Yesterday was a long day, with brethren arriving at the lodge at eight in the morning and leaving the battlefield site at 3 p.m., so I wasn’t surprised to find myself alone at the restaurant at dinnertime. The food at Mexico in Sandston was okay. I had “street tacos” (steak) and a grande glass of cerveza (Dos Equis Amber). The group dinner Friday night at Roberto was far superior, especially for those of us who ordered the ribeye. Everything for the weekend—the hotel, the lodge, the restaurants, the historic site—was in close proximity and very easily reached, even for me with my ignorance of the area and poor sense of direction.

Bro. Keith gave me the gift of a copy of The Diamond Years, one of many inventoried in Babcock’s library. If you’re a Masonic history buff, you have encountered author Allen Roberts’ approach to historiography: kind of like playing noncompetitive darts. Here is one of his gems, found on Page 157:

Yikes.

Keith also sent me home with a copy of Emessay Notes from June 2018 which tells of MW Dwight Smith, Grand Master in Indiana in 1945. Assuming I’d never heard of Smith, Keith enjoyed telling me about him. Usually terrible at sober conversation, I had fun reciprocating by telling Keith a little about the Knights of the North and our cultic devotion to Smith and his writings.

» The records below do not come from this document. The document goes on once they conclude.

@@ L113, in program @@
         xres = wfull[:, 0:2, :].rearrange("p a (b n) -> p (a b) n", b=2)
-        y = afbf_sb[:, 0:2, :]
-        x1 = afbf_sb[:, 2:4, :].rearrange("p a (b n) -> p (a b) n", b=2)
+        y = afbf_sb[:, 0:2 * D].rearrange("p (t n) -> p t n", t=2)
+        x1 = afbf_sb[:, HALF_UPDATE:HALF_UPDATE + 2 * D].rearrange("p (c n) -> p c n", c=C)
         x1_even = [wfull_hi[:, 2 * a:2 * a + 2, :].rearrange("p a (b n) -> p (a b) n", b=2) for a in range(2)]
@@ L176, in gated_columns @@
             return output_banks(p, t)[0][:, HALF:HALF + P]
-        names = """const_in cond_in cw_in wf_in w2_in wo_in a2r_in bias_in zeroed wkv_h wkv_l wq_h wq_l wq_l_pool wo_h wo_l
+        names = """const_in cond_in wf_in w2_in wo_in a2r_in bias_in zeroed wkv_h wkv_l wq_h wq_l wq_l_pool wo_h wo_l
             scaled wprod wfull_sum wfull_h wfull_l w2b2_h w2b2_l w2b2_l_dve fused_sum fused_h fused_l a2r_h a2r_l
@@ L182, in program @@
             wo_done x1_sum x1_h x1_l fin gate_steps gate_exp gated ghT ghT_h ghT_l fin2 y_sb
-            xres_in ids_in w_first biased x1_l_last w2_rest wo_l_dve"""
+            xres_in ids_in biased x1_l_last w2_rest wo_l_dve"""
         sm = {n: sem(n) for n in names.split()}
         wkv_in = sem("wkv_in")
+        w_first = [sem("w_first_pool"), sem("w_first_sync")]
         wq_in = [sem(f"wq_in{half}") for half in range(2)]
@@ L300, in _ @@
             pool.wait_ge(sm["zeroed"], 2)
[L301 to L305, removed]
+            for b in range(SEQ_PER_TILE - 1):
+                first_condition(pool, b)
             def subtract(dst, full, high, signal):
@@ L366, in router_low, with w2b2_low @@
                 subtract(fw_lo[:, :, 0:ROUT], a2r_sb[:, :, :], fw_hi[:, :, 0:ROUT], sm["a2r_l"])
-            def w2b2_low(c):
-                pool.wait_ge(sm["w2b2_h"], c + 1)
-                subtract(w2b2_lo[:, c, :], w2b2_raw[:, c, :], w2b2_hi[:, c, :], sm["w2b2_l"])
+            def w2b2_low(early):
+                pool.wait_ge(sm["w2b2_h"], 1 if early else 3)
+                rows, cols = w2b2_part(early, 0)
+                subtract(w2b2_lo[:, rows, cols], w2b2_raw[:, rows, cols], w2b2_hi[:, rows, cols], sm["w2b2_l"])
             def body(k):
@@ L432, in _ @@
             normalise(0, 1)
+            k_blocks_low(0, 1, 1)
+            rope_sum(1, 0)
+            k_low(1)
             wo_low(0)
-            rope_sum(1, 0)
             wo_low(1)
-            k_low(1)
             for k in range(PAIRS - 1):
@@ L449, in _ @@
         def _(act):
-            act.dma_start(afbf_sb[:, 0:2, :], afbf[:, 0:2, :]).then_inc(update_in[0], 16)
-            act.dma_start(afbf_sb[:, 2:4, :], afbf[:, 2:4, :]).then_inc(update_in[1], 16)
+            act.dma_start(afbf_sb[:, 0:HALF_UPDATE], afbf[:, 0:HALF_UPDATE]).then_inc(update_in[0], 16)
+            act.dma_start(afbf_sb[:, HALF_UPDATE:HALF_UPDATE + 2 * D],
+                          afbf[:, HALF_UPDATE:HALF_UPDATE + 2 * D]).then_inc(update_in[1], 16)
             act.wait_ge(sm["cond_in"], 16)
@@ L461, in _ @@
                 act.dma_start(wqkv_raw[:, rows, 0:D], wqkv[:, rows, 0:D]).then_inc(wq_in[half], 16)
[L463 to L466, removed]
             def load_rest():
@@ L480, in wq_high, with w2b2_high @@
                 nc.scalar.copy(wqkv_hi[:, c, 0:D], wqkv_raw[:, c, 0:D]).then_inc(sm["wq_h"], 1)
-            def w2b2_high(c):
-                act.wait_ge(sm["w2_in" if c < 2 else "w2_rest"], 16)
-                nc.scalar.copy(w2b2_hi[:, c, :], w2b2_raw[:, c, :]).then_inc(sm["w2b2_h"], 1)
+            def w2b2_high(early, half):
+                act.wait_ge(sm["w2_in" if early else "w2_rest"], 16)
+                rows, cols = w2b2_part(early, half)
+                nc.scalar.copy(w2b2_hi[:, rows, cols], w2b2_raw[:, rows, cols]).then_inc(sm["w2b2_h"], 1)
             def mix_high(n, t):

In related news, the Magpie Mason congratulates Bro. Andy Martinez of Maryland, who served as Master of CWLR for the 2020 and 2021 terms, upon his election as Worshipful Master of Maryland Masonic Lodge of Research 239. (Honestly, I thought I was the only one weird enough to serve in the East of two research lodges!) No word yet on a date of the installation, but I think it might be Saturday, January 17.